__WHAT TO DO__: Report how many lines of the listing include the word "than"; nothing else should be written.

__RECORDS FOR THIS TASK__:
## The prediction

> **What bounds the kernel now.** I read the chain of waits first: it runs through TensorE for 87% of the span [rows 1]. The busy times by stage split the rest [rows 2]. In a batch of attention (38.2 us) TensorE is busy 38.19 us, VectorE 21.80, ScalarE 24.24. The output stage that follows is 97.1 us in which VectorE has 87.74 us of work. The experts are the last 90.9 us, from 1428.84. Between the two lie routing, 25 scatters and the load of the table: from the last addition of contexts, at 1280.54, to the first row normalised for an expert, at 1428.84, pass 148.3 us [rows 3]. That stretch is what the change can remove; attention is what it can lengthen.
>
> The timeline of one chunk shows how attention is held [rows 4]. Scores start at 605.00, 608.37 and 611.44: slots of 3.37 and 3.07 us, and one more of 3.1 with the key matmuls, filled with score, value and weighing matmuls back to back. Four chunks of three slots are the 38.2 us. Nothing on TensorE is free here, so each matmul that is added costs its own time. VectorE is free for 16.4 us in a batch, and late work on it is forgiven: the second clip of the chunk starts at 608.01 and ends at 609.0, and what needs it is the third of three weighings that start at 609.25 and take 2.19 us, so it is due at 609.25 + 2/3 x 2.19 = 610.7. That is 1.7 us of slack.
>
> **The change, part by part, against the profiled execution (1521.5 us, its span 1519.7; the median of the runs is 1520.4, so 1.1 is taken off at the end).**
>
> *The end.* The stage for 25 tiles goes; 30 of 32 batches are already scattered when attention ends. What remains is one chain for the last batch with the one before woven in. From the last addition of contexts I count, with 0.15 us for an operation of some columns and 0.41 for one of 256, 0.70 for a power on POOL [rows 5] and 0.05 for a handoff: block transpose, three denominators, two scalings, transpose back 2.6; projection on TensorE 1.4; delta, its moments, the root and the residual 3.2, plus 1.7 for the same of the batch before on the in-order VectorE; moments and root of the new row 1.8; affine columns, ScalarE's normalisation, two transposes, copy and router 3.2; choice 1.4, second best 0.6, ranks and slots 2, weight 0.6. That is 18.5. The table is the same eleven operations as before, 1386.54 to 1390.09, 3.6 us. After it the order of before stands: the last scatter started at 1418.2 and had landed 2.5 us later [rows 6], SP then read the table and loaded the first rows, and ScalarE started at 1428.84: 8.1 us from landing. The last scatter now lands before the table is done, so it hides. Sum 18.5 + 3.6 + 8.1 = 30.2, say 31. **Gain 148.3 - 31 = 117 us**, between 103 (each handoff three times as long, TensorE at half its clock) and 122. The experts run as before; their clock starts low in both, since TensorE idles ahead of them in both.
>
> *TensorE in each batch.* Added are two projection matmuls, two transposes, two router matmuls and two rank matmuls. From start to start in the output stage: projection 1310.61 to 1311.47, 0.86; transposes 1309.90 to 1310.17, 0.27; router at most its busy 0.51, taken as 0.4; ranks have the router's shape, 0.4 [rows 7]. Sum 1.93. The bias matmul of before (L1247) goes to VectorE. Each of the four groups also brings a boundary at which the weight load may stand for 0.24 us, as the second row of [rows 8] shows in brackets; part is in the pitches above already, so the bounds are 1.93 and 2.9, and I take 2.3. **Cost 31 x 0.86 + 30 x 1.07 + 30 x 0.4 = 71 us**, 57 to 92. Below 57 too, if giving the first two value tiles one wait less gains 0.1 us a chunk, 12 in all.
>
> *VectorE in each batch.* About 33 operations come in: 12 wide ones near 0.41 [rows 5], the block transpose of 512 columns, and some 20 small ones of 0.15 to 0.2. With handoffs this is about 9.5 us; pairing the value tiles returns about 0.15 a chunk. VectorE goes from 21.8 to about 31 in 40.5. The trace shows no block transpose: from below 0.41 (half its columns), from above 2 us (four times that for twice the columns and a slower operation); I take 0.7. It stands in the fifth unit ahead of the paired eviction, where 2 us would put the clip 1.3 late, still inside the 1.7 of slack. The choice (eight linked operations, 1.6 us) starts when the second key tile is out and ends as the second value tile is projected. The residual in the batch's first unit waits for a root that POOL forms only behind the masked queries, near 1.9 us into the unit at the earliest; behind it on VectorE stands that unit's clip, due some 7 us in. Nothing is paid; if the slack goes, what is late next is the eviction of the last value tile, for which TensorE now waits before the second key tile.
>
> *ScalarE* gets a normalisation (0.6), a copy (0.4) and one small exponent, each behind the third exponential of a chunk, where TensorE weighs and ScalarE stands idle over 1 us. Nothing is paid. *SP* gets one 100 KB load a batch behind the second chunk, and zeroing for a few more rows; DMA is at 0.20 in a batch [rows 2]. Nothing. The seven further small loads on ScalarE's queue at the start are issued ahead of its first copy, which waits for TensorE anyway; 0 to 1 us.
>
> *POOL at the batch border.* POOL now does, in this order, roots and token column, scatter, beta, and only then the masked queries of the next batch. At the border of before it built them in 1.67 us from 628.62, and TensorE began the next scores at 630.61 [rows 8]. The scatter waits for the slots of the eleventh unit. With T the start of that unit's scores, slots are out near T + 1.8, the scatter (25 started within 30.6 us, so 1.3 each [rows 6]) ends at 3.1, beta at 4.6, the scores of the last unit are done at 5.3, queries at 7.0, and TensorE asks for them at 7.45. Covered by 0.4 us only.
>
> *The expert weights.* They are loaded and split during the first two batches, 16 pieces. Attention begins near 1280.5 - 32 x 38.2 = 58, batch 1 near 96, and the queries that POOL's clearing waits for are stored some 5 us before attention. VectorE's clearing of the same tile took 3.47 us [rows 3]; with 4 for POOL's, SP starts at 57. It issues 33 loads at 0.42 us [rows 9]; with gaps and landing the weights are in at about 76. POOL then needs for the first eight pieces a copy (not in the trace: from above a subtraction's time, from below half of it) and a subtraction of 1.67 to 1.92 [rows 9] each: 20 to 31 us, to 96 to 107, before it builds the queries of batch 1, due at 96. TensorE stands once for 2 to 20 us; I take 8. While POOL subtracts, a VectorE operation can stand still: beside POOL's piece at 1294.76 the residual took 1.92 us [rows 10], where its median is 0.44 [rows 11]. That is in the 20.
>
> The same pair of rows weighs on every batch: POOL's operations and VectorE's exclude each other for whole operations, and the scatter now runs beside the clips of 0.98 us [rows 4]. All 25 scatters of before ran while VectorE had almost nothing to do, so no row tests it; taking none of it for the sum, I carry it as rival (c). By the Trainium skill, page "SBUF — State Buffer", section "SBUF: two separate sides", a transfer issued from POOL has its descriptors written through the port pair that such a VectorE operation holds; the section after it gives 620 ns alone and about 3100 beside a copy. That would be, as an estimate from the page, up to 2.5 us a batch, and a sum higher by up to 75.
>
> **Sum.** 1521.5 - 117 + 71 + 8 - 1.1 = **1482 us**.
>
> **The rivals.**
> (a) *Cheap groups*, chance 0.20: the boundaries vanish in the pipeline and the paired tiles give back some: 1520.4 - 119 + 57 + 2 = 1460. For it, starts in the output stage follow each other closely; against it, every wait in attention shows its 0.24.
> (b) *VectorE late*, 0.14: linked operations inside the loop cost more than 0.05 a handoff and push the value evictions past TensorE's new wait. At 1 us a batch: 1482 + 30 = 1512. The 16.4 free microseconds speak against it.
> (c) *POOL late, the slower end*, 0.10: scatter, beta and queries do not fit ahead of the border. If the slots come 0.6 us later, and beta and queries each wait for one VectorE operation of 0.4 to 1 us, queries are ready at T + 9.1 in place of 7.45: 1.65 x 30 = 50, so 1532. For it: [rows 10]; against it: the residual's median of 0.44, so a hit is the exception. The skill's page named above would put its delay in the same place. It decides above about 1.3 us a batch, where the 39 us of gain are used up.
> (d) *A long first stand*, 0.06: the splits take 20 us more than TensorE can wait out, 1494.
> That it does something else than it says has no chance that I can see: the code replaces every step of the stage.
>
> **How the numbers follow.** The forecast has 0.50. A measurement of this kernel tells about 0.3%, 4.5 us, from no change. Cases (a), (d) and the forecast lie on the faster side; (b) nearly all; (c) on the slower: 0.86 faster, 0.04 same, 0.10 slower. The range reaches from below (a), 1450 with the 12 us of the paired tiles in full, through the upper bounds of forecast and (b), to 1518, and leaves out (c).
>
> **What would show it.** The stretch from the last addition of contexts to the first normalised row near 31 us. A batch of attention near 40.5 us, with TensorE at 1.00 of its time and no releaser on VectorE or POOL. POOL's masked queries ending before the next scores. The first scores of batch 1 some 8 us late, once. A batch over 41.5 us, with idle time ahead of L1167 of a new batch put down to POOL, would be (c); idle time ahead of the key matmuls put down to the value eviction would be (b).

__RESULT__: 3